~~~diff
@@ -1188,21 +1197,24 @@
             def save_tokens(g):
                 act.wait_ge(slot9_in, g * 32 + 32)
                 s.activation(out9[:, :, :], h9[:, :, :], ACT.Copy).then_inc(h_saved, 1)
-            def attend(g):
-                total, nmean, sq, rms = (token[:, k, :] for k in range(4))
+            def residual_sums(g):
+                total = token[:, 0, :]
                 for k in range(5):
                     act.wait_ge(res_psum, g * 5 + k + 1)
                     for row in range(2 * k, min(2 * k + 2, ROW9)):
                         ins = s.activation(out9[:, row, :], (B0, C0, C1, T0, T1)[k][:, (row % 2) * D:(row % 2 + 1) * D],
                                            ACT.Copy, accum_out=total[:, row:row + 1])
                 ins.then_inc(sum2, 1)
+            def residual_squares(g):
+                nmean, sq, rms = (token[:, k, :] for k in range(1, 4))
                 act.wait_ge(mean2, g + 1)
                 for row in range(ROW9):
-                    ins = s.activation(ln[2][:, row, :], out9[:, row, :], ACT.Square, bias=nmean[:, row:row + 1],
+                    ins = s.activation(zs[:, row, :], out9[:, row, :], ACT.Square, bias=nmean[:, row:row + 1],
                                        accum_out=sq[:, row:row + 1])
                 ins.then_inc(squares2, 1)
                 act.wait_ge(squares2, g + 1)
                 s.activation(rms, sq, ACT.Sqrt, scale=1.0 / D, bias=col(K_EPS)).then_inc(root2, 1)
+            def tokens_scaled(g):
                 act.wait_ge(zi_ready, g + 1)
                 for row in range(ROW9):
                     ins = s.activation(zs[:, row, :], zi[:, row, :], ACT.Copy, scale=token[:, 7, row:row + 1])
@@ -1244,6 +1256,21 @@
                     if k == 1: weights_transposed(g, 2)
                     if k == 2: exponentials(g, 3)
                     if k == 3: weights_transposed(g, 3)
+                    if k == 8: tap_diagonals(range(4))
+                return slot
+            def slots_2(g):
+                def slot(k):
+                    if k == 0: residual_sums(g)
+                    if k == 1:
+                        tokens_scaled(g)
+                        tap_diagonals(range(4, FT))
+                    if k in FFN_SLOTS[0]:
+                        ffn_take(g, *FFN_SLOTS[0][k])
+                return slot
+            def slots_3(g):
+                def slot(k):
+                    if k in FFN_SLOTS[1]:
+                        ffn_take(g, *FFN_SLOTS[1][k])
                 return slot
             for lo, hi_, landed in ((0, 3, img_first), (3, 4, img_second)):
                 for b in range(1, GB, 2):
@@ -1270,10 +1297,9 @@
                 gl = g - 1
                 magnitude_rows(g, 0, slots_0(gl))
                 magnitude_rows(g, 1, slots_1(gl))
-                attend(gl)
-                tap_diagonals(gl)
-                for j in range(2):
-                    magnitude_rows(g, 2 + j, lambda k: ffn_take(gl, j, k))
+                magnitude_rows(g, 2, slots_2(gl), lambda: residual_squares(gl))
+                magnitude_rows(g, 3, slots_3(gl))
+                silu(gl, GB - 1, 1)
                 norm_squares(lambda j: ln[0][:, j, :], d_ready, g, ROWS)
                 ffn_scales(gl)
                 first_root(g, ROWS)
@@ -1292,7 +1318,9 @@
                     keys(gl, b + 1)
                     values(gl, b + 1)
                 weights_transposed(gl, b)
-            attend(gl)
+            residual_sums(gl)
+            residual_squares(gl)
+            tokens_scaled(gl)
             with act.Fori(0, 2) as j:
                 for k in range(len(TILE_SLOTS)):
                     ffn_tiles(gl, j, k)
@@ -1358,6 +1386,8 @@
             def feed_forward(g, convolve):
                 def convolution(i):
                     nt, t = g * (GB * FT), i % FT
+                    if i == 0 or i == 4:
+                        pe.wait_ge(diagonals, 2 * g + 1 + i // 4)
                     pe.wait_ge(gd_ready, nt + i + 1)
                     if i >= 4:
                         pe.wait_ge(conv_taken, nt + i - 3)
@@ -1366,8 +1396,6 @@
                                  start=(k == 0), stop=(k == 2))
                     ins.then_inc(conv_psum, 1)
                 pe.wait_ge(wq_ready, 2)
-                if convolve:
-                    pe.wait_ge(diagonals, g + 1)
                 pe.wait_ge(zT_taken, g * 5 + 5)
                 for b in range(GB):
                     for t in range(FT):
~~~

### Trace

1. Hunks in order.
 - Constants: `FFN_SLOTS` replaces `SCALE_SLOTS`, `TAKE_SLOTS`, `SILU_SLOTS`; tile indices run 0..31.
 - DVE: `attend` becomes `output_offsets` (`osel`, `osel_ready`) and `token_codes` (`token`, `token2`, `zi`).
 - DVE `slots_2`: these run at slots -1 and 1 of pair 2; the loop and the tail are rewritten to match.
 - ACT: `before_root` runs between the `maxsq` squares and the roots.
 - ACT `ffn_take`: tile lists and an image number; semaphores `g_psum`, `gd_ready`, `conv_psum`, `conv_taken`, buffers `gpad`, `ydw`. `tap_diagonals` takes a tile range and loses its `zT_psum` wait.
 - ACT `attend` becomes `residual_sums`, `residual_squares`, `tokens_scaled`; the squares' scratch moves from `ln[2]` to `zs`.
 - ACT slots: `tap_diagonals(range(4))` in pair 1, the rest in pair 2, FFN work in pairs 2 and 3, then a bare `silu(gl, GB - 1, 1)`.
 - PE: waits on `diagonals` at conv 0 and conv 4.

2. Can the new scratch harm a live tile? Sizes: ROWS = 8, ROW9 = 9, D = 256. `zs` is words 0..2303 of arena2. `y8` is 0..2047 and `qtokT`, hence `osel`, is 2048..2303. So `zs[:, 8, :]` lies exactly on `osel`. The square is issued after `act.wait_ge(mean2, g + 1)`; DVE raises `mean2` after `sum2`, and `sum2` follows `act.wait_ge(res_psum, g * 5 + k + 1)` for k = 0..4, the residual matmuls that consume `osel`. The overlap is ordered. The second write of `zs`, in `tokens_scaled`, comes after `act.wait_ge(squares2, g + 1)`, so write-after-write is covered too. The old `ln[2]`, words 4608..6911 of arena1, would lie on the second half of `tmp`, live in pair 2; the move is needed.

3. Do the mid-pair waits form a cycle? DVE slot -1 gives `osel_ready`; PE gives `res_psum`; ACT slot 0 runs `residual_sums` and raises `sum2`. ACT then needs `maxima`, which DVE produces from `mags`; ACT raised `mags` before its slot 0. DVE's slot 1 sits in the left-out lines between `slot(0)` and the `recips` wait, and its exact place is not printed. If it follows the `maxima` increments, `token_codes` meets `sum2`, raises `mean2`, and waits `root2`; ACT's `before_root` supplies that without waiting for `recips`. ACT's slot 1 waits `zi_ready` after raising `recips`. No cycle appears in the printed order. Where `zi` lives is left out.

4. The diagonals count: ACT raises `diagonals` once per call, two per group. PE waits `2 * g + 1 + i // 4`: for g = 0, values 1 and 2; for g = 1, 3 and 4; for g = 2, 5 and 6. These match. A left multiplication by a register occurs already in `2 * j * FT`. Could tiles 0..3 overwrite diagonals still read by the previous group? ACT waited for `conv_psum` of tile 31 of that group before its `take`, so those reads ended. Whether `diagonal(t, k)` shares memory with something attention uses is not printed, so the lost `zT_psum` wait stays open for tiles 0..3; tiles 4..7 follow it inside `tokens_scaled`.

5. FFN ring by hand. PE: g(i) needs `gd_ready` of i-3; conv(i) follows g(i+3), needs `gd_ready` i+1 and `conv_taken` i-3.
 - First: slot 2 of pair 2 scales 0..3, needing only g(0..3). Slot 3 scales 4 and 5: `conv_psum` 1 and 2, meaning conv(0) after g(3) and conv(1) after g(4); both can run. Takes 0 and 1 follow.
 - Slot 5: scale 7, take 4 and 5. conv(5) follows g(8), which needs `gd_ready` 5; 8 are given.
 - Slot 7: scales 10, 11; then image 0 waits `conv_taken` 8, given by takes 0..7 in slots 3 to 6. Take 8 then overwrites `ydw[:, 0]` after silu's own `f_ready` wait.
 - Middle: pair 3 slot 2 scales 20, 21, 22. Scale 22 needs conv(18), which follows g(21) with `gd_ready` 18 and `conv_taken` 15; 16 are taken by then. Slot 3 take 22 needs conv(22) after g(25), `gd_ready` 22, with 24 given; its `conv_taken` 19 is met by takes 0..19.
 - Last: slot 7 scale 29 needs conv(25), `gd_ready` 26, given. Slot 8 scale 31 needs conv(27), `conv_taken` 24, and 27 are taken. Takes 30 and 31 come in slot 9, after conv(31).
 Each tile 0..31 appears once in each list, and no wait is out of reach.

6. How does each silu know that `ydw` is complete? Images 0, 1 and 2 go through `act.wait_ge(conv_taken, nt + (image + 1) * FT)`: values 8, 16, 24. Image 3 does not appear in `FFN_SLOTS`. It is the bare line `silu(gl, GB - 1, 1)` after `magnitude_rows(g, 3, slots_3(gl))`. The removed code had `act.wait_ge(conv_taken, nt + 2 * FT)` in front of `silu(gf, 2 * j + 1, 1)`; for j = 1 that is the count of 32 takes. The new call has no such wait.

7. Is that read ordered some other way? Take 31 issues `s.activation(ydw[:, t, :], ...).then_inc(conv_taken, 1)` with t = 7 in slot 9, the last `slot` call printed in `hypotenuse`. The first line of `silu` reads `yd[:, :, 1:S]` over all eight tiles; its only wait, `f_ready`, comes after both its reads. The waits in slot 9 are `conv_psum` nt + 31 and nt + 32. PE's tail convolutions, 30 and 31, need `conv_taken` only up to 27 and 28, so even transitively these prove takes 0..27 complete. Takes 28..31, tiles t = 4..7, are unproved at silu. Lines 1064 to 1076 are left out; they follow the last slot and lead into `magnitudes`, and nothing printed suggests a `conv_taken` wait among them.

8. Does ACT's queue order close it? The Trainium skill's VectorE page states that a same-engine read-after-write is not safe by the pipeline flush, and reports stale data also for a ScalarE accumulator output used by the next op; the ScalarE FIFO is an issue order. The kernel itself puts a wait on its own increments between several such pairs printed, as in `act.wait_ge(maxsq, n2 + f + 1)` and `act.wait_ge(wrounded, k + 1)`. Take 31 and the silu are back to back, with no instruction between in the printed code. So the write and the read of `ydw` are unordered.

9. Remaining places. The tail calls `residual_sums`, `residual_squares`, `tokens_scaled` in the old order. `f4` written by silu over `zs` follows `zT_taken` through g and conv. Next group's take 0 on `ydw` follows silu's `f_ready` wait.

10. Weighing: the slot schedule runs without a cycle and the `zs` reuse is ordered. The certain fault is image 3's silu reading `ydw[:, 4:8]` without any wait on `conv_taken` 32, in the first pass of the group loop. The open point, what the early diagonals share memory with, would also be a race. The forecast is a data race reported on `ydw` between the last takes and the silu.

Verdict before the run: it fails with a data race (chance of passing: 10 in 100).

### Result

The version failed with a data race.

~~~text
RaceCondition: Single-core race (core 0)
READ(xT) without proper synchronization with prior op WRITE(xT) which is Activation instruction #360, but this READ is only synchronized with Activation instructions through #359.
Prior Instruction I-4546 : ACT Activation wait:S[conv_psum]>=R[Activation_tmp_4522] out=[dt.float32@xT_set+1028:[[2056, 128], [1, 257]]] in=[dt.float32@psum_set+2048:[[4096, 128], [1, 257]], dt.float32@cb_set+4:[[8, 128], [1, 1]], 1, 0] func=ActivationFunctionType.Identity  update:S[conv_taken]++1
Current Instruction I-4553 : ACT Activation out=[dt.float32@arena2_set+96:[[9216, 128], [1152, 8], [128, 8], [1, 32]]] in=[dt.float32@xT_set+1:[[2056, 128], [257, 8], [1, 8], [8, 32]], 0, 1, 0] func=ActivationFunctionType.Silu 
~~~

•••

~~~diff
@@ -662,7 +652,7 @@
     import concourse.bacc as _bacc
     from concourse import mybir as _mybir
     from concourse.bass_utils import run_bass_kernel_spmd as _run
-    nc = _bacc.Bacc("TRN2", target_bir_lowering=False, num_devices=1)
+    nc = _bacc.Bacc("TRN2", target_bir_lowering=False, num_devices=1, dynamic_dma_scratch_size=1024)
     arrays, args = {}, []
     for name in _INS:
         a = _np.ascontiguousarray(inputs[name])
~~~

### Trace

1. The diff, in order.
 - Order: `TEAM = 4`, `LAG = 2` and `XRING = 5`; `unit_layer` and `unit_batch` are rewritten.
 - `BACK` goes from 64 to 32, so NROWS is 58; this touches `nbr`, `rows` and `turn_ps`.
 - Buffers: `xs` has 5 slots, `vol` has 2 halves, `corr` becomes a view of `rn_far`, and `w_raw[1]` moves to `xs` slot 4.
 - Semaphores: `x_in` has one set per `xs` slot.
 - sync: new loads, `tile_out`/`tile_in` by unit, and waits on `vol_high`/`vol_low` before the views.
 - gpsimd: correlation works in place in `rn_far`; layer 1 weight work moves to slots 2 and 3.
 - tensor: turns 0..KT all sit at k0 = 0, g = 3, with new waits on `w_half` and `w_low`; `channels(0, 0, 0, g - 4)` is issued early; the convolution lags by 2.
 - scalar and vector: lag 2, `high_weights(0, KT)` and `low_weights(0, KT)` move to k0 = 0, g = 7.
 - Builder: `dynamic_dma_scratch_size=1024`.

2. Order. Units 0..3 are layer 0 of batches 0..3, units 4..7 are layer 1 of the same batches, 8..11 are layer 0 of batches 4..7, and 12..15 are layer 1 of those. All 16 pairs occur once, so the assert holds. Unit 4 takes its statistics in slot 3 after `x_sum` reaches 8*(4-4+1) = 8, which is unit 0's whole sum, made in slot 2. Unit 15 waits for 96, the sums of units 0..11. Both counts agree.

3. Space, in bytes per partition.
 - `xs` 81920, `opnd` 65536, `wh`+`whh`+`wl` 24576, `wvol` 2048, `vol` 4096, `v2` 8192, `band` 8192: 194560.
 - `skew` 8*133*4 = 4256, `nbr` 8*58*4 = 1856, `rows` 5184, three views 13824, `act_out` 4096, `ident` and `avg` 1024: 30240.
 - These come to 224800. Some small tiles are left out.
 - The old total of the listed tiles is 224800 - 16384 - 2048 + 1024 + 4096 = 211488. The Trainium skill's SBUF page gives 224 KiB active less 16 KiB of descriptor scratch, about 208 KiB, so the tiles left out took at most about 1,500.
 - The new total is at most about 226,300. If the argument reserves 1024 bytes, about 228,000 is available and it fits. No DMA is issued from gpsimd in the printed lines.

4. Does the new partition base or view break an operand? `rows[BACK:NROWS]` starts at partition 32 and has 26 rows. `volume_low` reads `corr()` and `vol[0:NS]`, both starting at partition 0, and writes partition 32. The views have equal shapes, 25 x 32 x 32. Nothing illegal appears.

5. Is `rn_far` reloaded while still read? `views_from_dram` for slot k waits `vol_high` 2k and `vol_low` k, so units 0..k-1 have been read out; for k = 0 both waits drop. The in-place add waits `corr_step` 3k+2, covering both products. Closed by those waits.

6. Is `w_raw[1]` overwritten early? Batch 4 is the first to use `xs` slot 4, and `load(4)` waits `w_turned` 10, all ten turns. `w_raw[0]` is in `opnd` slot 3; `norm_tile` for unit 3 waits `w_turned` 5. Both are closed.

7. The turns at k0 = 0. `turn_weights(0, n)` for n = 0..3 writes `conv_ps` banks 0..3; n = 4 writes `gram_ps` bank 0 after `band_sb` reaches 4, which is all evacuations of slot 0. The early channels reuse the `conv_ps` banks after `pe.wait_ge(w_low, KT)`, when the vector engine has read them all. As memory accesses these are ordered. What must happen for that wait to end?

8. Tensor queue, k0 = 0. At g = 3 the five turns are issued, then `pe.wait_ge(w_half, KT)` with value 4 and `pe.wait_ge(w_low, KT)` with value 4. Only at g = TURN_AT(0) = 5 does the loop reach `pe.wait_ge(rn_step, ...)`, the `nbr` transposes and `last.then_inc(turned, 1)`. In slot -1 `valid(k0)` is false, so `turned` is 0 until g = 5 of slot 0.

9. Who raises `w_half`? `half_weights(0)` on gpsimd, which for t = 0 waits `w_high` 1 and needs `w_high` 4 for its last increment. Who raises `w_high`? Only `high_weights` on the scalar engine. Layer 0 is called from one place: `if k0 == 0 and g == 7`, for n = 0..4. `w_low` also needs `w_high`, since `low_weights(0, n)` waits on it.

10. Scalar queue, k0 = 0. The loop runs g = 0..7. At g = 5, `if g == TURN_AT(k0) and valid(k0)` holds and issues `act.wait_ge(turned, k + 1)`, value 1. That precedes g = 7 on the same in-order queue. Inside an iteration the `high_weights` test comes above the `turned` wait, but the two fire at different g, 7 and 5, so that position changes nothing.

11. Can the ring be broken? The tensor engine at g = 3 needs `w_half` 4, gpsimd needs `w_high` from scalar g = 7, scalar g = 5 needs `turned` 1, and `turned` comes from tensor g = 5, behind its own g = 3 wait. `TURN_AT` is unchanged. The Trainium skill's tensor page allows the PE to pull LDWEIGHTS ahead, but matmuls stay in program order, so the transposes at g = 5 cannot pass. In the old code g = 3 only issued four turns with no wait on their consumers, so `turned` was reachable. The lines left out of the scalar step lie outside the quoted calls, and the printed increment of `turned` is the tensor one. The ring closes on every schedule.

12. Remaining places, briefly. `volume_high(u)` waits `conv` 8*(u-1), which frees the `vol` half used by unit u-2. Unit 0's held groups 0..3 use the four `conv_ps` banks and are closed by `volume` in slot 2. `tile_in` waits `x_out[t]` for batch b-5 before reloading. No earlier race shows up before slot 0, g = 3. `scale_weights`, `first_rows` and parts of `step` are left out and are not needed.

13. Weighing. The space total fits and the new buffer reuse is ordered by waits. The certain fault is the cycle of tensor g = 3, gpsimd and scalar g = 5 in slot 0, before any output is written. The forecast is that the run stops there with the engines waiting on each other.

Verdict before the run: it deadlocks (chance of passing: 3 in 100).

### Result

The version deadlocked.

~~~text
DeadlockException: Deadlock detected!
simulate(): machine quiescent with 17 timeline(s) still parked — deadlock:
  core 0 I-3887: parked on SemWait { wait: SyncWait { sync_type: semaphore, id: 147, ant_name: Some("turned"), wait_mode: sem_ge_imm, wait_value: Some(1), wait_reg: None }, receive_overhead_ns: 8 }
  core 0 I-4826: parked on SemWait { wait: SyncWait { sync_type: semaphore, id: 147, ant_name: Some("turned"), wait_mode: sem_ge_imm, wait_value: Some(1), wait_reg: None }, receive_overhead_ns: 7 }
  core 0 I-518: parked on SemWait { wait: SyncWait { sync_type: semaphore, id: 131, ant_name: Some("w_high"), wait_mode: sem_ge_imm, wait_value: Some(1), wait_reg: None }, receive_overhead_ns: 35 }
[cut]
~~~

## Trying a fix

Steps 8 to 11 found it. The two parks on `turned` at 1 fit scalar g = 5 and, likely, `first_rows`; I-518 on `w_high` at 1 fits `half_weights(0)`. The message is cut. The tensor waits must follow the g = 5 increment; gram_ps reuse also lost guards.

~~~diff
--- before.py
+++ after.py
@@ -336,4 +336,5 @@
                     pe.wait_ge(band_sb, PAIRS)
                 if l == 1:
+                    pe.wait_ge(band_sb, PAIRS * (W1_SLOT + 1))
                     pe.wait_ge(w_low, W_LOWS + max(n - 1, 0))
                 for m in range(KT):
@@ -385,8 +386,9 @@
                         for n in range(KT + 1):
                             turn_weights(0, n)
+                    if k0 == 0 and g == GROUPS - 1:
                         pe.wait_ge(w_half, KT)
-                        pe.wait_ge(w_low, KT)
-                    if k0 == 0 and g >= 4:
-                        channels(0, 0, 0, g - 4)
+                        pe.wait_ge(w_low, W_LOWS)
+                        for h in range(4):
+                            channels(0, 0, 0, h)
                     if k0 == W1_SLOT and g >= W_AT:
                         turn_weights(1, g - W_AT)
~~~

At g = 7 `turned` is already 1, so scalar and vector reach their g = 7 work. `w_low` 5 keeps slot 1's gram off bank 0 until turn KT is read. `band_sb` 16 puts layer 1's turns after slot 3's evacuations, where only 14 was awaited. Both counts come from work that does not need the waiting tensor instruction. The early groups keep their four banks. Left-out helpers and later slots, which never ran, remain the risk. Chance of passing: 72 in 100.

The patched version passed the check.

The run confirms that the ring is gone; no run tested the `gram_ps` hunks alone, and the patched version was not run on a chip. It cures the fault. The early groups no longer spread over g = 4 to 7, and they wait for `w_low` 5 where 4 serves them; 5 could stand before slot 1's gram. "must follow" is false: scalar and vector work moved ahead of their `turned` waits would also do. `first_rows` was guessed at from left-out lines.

•••

# Exercise brief
Copy each line above that contains the string "NROWS".

# Task result
 - `BACK` goes from 64 to 32, so NROWS is 58; this touches `nbr`, `rows` and `turn_ps`.
4. Does the new partition base or view break an operand? `rows[BACK:NROWS]` starts at partition 32 and has 26 rows. `volume_low` reads `corr()` and `vol[0:NS]`, both starting at partition 0, and writes partition 32. The views have equal shapes, 25 x 32 x 32. Nothing illegal appears.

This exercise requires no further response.